The Price of Boehner's Speakership

A fiscal cliff deal hasn't even begun to take shape and John Boehner's speakership already might be in jeopardy over capitulations to Democrats. Conservatives were initially disquieted last week when a string of right-wing ideologues in the House who had voted against the party line during the last session were purged from plum committee assignments by the current speaker. Now they're also warning against potential deals to avert the fiscal cliff. National Review's Robert Costa interviewed Georgia Representative Tom Price, who unloaded scorn on Boehner's leadership of the Republican caucus. "My concern is that within our conference, conservatives, who are a majority, don’t have a proper platform,” Price said. “That’s true at the leadership table and on the steering committee." Costa interpreted that as a hint that Price might to run against Boehner as House Speaker, a rumor reinforced by anonymous Republicans.

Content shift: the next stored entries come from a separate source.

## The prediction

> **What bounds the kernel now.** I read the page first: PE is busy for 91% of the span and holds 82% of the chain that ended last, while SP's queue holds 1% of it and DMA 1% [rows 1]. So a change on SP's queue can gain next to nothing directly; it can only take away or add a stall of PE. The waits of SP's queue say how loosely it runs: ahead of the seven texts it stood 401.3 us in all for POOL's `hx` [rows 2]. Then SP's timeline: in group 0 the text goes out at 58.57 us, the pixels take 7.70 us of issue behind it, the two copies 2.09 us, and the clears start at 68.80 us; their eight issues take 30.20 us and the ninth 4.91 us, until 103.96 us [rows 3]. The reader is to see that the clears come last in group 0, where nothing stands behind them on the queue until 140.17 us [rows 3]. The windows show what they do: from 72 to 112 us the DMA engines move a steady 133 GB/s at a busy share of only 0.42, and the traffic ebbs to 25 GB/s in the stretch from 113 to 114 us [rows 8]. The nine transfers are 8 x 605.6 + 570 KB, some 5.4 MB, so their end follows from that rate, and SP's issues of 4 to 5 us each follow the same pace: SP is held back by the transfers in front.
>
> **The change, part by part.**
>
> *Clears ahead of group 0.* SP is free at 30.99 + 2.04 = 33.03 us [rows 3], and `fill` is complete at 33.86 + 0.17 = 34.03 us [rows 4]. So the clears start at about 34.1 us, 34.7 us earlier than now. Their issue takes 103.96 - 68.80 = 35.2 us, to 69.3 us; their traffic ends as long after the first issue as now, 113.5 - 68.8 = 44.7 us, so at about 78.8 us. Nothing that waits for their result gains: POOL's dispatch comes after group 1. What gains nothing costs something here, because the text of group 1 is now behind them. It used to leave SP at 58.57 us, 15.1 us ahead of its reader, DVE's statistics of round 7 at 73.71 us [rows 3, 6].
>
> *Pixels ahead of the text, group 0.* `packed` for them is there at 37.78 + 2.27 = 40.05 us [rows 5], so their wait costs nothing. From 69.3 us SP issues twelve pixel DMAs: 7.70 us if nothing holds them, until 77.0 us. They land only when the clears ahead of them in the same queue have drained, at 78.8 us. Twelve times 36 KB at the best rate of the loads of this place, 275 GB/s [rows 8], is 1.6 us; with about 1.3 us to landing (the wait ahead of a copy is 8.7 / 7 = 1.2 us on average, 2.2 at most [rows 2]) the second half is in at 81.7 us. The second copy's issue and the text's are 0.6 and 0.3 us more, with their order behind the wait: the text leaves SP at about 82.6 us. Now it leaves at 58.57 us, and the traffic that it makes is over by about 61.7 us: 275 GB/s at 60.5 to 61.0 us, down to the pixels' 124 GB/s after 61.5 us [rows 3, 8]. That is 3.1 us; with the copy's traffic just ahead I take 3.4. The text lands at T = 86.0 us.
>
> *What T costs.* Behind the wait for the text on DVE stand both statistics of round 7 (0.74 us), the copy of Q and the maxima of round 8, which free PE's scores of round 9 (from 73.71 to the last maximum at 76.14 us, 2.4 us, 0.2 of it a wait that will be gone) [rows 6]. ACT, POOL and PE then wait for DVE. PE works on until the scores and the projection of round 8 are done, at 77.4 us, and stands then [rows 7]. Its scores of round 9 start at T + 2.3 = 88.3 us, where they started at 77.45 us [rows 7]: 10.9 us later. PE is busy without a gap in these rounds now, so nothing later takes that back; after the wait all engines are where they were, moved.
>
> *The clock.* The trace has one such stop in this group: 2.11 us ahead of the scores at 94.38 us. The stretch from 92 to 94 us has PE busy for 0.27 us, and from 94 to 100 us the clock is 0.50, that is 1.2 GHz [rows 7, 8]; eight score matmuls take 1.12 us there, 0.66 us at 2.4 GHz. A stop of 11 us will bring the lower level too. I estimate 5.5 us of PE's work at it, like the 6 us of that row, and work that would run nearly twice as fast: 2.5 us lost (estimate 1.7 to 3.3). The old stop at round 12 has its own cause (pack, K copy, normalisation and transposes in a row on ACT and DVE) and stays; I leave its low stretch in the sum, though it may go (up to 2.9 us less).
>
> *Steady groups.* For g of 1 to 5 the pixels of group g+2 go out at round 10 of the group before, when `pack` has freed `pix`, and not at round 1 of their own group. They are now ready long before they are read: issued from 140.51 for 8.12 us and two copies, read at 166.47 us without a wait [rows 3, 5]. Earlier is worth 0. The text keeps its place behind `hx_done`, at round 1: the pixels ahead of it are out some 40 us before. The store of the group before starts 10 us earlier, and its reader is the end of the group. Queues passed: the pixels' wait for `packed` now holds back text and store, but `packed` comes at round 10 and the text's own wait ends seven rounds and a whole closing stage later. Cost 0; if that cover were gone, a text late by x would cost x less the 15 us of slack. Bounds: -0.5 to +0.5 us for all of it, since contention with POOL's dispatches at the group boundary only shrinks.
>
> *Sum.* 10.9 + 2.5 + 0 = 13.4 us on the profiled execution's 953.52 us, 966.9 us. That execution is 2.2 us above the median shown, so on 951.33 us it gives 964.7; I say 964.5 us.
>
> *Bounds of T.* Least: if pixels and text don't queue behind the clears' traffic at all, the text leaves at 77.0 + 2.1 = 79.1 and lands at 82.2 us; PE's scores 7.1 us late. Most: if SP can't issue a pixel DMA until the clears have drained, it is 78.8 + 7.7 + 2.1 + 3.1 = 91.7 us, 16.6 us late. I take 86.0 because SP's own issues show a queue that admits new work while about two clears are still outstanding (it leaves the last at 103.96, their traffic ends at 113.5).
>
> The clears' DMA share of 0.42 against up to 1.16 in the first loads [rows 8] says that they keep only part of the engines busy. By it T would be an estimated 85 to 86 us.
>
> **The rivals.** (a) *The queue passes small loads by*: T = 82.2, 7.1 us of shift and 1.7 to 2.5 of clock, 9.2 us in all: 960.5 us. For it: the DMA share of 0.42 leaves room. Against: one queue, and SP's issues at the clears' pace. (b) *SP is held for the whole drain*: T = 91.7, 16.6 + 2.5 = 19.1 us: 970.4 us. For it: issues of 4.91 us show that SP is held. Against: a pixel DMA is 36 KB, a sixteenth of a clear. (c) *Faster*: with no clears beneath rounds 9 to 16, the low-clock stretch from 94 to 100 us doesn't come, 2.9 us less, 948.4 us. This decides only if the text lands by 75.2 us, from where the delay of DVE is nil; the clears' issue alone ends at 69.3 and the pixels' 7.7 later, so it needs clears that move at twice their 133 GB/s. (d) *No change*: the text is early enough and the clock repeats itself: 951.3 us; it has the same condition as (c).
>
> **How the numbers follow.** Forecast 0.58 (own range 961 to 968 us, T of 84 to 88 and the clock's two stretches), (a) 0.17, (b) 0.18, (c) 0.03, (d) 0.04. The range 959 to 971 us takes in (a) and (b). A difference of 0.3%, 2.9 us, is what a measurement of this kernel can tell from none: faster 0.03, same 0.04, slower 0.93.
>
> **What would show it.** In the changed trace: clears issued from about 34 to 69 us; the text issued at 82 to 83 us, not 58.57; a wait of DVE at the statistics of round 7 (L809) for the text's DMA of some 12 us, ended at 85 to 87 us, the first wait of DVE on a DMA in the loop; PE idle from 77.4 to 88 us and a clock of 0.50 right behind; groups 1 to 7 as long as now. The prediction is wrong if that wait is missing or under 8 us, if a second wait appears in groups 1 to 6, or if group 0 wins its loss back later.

For what it's worth, Price's office dismissed such speculation Monday afternoon. But even if Price doesn't mount a challenge against Boehner, the threat is in the back of Boehner's mind as he contemplates a deal with President Obama. Given Obama's edge during the negotiations—the expiring tax breaks, his recent re-election, and public-opinion polls all grant Obama the upper hand—it's unlikely that Boehner can muster a deal that will appease the Tom Prices of his caucus. In order to reach a compromise with the president, Boehner would need to convince his Republicans to disavow their anti-tax zealotry. That will be an impossible task if his position as speaker is threatened from the right before he even floats a proposal.

So They Say

"I mean, that is a mop of real hair. He has hair like a 15-year-old … and so, I have to acknowledge I am a little envious of his hair."

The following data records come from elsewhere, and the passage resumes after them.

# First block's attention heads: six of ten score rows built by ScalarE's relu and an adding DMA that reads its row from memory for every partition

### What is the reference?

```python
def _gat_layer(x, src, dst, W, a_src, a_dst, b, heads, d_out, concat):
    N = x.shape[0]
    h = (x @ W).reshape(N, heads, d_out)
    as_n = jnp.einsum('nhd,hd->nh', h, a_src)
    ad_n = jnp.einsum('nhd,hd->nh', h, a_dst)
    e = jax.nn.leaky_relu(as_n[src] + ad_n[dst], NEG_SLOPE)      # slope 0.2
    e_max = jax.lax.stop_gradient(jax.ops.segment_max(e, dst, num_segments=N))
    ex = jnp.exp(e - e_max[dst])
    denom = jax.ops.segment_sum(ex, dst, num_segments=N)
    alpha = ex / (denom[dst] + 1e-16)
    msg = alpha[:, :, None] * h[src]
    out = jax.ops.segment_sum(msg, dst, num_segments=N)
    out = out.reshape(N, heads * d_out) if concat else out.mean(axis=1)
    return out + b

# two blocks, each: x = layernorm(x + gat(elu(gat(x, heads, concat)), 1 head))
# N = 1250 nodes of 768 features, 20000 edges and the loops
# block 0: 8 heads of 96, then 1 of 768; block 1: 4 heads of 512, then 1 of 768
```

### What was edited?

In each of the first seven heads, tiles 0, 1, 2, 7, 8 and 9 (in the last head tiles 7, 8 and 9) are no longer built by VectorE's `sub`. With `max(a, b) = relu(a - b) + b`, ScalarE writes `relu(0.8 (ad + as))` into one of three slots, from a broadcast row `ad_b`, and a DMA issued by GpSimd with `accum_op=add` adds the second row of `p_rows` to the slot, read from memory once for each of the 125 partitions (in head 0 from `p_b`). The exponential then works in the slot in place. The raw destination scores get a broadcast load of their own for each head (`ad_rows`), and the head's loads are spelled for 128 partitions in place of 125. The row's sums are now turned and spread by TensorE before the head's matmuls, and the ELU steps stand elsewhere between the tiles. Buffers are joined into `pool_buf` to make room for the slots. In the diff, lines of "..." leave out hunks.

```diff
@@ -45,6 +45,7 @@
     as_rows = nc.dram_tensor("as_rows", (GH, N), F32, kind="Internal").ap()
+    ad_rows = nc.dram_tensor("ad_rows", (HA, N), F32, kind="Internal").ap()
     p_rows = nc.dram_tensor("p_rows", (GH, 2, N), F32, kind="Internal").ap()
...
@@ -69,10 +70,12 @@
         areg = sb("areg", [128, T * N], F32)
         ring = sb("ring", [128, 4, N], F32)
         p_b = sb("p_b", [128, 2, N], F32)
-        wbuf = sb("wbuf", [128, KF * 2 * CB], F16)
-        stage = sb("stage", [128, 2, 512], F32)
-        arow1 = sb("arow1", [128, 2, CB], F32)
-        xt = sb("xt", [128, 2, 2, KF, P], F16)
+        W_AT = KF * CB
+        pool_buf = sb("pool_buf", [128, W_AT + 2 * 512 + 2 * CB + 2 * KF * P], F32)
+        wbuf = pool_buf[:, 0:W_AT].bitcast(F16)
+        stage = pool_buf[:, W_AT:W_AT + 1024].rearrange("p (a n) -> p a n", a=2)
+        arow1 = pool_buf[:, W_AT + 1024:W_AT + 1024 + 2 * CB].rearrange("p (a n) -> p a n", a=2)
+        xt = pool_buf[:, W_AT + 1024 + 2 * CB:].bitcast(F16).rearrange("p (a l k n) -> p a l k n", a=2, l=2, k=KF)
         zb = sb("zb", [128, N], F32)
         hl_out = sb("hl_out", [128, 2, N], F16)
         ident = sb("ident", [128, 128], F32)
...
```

—Senate Majority Leader Harry Reid, in a farewell speech to lame-duck Nebraska Senator Ben Nelson

Daily Meme: OBL is Dead, Film Controversy is Alive

  • Zero Dark Thirty, Kathryn Bigelow's Osama bin Laden movie, is racking up awards and stirring up a controversy about its politics. How do you treat an excellent piece of cinema that glamorizes torture?
  • As David Edelstein puts it, "As a moral statement, Zero Dark Thirty is borderline fascistic. As a piece of cinema, it’s phenomenally gripping—an unholy masterwork."
  • Jason Clarke, one of the film's stars, said of the film, “It’s taken time for people to see it and get comfortable talking about it, because it has a taboo-ness. When I first watched it, I came out of it really stunned.”
  • Clarke, who underwent waterboarding in preparation of the film, may be underplaying the "taboo-ness" part.
  • It started back in August 2011 when Representative Peter King accused the White House of sharing classified information with the filmmakers.
  • But now that the film has been screened, torture has become the axis upon which the taboo-ness spins. The New York Times's Frank Bruni writes, "I’m betting that Dick Cheney will love the new movie Zero Dark Thirty .... not only does Zero Dark Thirty decline to toe a conventionally liberal line, but it is being embraced by many cultural arbiters who are probably at some level horrified by the conclusions it seems to reach."
  • The weird thing? As Salon's Glenn Greenwald notes, torture wasn't crucial to finding bin Laden, as the film insinuates.
  • The filmmakers' response? Screenwriter Mark Boal: "It’s a movie, not a documentary. We’re trying to make the point that waterboarding and other harsh tactics were part of the C.I.A. program.” Bigelow adds, "the film doesn’t have an agenda, and it doesn’t judge. I wanted a boots-on-the-ground experience.”
  • Mother Jones's Adam Serwer's final take? "The critical acclaim Zero Dark Thirty is already receiving suggests that it may do what Karl Rove could not have done with all the money in the world: embed in the popular imagination the efficacy, even the necessity, of torture."

What We're Writing

  • Rich Yeselson writes that if a right-to-work bill passes in Michigan, the heart of the auto industry, it can pass anywhere.
  • Sarah Libby reports on the microsites that teamed up to offer disaster relief after Hurricane Sandy.

 

What We're Reading

  • Howard Kurtz dares to say what no one else will: The fiscal cliff is super boring. 
  • From October 18 to November 6, Allen West was raising $3,908 an hour, 24/7.
  • South Carolina is gunning for Stephen Colbert to run for Jim DeMint's Senate seat.
  • Dexter Filkins looks back at David Petreaeus's suddenly abbreviated career.
  • Jon Cohn on why raising the Medicare age is a bad idea.
  • OFA is coming back to life to help out in the fiscal cliff fight.

 

Poll of the Day

Conservatives might treat "amnesty" like a verboten concept, but most Americans aren't opposed to a policy that grants full rights to undocumented immigrants. According to a new Politico/George Washington University poll, 62 percent of voters support immigration reform that includes a path to citizenship, with just 35 percent opposed.